この2通貨を比較すると、純債務対GDP比や推移、中国との関係性、利上げのピッチからみると、豪>加のようにも思うのですが、個人的には特に水資源を考慮して、加は長期的には最強の一角になるんじゃないかと妄想しています(笑)。

AKAZUKINさんはこの両者の優劣についてどのように評価されていますか?

Posted by: Blue | January 30, 2010 at 03:05 PM

このレベルからなら、怪我をしても限定的だろうと思い、私もクロス円を買い始めています。

市場の反応を見ていると、既に利上げした豪ドルを加ドルより評価しているというムードは感じません。

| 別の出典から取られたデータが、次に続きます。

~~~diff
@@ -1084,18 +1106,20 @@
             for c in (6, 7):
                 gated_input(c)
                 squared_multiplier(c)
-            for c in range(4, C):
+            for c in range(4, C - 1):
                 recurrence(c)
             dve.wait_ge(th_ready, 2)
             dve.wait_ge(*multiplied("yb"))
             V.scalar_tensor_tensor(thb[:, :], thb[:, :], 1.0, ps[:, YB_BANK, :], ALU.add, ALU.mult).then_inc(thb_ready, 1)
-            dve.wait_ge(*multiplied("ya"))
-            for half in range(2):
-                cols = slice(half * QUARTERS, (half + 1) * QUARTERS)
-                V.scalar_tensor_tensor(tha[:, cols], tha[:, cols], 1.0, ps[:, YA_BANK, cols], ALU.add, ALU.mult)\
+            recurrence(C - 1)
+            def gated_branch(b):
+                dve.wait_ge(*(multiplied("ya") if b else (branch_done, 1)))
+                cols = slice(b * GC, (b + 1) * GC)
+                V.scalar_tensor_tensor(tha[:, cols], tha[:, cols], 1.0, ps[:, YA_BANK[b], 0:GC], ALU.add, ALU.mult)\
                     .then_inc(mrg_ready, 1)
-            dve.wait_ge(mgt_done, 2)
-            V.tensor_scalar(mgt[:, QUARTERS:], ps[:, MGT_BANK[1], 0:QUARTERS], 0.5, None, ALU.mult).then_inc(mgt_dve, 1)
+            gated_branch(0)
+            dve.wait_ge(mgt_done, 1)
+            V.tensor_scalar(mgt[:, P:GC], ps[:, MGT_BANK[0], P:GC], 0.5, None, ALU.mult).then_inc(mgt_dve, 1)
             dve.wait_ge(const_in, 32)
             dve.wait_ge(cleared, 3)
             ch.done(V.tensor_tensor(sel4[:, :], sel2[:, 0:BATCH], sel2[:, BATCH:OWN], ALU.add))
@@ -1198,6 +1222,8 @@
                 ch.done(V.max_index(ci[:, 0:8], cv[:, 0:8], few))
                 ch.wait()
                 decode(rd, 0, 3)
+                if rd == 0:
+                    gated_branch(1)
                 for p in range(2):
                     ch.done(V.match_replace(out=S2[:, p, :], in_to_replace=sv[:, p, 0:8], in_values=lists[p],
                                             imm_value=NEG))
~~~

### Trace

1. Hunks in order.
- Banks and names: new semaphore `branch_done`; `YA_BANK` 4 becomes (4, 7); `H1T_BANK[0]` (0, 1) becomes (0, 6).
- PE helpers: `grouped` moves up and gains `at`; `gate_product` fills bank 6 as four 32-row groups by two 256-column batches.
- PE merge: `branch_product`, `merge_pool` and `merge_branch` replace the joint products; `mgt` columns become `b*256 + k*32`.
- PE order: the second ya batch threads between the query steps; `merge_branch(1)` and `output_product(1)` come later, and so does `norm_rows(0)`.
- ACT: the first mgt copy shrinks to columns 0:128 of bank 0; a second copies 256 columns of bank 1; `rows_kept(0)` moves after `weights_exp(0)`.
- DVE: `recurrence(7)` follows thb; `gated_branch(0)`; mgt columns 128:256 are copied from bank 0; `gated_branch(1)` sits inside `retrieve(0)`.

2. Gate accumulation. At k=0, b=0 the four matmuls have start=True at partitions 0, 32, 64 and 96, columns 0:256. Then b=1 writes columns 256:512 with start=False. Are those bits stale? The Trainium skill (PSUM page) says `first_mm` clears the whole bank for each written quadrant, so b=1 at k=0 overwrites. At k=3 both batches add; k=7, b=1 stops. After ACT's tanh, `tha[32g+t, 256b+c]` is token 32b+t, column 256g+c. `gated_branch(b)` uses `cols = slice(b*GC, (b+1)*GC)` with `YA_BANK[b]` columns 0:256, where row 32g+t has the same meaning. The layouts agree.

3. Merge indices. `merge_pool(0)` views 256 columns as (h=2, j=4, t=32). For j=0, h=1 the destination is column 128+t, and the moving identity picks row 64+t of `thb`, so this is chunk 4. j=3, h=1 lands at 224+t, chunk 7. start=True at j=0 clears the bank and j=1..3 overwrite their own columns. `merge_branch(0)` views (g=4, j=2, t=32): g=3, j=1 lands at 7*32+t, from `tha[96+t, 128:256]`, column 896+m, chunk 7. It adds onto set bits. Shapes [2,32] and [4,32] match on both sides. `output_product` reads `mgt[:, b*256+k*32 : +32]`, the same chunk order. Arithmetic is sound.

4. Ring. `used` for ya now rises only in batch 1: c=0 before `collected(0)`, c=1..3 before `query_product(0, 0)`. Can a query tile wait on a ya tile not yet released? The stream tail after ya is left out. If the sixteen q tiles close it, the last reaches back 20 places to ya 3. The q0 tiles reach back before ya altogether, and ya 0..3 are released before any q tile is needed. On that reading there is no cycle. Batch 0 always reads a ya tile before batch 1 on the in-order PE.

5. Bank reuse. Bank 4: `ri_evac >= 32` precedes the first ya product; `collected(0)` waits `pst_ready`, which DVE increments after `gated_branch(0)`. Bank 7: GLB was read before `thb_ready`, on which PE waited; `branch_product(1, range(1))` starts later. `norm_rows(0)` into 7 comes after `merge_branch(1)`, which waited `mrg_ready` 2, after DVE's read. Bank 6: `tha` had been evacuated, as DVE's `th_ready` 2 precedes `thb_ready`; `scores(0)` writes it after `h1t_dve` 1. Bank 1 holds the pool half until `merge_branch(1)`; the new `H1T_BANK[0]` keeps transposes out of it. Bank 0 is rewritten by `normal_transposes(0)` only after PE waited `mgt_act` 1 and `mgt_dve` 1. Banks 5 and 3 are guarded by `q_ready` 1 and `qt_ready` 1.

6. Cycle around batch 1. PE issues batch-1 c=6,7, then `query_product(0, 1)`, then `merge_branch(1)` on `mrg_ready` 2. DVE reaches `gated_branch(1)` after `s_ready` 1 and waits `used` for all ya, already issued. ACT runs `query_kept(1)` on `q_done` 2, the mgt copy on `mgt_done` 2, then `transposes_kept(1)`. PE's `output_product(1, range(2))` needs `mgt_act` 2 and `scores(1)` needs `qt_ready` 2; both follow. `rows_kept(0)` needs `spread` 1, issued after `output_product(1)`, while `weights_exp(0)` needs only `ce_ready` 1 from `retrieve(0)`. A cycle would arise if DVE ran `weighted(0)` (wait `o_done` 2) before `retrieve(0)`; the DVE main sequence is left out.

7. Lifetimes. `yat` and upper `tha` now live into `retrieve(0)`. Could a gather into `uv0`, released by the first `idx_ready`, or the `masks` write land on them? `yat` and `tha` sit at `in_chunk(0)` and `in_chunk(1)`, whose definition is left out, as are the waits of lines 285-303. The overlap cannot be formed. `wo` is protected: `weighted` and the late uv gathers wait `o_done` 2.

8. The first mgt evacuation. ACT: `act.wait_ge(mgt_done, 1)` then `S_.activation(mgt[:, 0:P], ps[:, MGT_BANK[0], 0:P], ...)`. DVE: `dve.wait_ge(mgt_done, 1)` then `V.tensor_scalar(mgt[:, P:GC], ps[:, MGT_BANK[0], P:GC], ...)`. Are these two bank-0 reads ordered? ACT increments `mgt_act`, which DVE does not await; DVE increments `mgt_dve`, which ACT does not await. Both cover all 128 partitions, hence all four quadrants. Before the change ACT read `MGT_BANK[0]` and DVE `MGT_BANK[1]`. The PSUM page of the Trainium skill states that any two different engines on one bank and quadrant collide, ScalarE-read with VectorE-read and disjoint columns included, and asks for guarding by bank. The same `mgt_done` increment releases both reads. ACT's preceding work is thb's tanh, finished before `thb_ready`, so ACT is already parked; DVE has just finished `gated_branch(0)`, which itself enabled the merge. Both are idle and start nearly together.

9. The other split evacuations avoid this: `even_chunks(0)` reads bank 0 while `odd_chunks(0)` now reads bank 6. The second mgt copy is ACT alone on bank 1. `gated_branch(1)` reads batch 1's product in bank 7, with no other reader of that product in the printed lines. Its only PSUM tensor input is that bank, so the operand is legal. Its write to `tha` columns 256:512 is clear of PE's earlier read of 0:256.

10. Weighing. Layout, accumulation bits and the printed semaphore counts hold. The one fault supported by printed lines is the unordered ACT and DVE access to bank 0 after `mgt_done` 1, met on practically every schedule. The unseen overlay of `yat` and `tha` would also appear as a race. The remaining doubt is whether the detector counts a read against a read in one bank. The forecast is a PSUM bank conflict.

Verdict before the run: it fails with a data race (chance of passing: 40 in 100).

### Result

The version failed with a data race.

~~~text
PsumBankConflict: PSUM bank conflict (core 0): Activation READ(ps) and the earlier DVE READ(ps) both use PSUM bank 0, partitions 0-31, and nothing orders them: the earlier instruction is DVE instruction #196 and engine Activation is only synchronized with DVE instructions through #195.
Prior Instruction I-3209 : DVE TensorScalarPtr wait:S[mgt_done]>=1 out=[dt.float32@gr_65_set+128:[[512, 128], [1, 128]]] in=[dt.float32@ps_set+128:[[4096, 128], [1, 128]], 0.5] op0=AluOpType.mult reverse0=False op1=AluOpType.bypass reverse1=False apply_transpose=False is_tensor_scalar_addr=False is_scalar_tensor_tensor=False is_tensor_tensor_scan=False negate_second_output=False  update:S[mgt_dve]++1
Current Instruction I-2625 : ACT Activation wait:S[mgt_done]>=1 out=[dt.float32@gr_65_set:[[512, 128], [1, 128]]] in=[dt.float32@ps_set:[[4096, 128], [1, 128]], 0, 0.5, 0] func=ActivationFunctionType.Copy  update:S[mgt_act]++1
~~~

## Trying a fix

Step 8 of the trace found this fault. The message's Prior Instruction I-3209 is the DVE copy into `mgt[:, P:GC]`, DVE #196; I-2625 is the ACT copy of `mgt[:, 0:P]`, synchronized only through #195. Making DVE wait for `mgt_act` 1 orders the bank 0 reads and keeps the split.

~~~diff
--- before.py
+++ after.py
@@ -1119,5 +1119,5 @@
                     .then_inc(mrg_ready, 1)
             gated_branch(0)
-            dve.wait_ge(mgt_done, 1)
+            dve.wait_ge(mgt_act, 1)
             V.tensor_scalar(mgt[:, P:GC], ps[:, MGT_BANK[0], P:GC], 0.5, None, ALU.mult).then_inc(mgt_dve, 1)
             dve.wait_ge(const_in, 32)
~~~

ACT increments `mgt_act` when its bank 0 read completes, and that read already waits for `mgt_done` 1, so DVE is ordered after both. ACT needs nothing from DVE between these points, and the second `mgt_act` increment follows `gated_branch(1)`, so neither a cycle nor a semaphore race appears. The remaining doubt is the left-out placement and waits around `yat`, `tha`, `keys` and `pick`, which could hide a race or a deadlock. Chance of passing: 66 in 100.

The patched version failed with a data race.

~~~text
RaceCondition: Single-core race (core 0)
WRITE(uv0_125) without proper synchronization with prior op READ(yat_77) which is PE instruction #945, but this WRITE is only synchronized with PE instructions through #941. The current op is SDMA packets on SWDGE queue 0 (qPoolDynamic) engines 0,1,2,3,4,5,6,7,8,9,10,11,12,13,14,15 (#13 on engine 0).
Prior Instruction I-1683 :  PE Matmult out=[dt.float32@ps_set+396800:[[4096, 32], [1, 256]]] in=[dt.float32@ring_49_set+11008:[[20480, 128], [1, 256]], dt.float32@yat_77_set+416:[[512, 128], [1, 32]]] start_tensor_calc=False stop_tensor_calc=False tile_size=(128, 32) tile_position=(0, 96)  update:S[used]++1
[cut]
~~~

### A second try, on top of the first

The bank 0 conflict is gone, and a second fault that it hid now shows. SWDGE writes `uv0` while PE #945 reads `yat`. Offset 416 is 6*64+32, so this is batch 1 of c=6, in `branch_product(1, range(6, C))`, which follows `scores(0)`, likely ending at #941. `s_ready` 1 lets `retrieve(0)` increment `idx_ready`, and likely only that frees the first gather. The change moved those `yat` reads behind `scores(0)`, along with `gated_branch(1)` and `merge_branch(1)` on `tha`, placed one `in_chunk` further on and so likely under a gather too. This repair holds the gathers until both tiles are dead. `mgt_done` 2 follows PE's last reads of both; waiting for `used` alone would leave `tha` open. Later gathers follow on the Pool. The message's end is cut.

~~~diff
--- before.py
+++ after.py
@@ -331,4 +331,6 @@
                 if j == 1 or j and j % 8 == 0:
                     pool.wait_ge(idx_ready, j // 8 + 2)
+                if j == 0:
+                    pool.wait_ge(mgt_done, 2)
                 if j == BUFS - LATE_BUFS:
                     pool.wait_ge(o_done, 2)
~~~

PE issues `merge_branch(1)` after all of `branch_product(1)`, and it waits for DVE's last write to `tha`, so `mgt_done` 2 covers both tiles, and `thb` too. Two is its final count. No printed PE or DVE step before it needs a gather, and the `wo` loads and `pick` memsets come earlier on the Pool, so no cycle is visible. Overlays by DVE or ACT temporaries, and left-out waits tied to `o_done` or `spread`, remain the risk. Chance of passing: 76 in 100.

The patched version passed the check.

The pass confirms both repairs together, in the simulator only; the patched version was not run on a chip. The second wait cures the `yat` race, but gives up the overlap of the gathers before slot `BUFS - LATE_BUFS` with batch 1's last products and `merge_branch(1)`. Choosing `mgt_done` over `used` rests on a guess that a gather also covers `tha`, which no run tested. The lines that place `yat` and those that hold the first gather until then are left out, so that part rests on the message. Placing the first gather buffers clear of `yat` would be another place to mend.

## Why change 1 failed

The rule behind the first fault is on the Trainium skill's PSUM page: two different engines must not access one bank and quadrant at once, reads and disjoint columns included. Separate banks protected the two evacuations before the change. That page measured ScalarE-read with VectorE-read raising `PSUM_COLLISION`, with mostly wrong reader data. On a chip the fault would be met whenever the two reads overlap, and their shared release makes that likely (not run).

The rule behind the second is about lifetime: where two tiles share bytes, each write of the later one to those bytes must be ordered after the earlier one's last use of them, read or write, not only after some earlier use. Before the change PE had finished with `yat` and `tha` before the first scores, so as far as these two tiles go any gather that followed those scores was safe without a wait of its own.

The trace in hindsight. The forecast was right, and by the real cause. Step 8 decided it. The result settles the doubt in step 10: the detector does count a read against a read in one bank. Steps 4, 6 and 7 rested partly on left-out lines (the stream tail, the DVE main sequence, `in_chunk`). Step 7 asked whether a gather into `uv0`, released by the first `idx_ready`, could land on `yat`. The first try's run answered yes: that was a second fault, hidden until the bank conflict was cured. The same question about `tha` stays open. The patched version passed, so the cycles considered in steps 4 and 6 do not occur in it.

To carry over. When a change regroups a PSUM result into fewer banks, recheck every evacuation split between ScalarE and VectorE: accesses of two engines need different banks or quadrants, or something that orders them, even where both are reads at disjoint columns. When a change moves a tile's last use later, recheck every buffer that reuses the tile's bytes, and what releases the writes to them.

おっしゃるように、政府債務では豪>加ですが、貿易収支では加>豪だと認識しています。

成長性という意味では、地理的ポジションでアジアに近い豪が大局的に見てやや有利という気もしますが、最近は干ばつが多いという気候的な不安要素もあります。
中国への依存度が年々高くなっていることは、同時にリスクでもあります。

両者は本当に実力伯仲、甲乙付け難く、後は好みの問題ということでご勘弁ください。

ちなみに私の資金配分は、豪:加が6:4くらいになっていますが、これはスワップにつられているのと、日本の市場では豪ドルの方が人気があって取引量が多いためについ引かれる、という程度のことで、特に深い考えがあっての比率ではありません。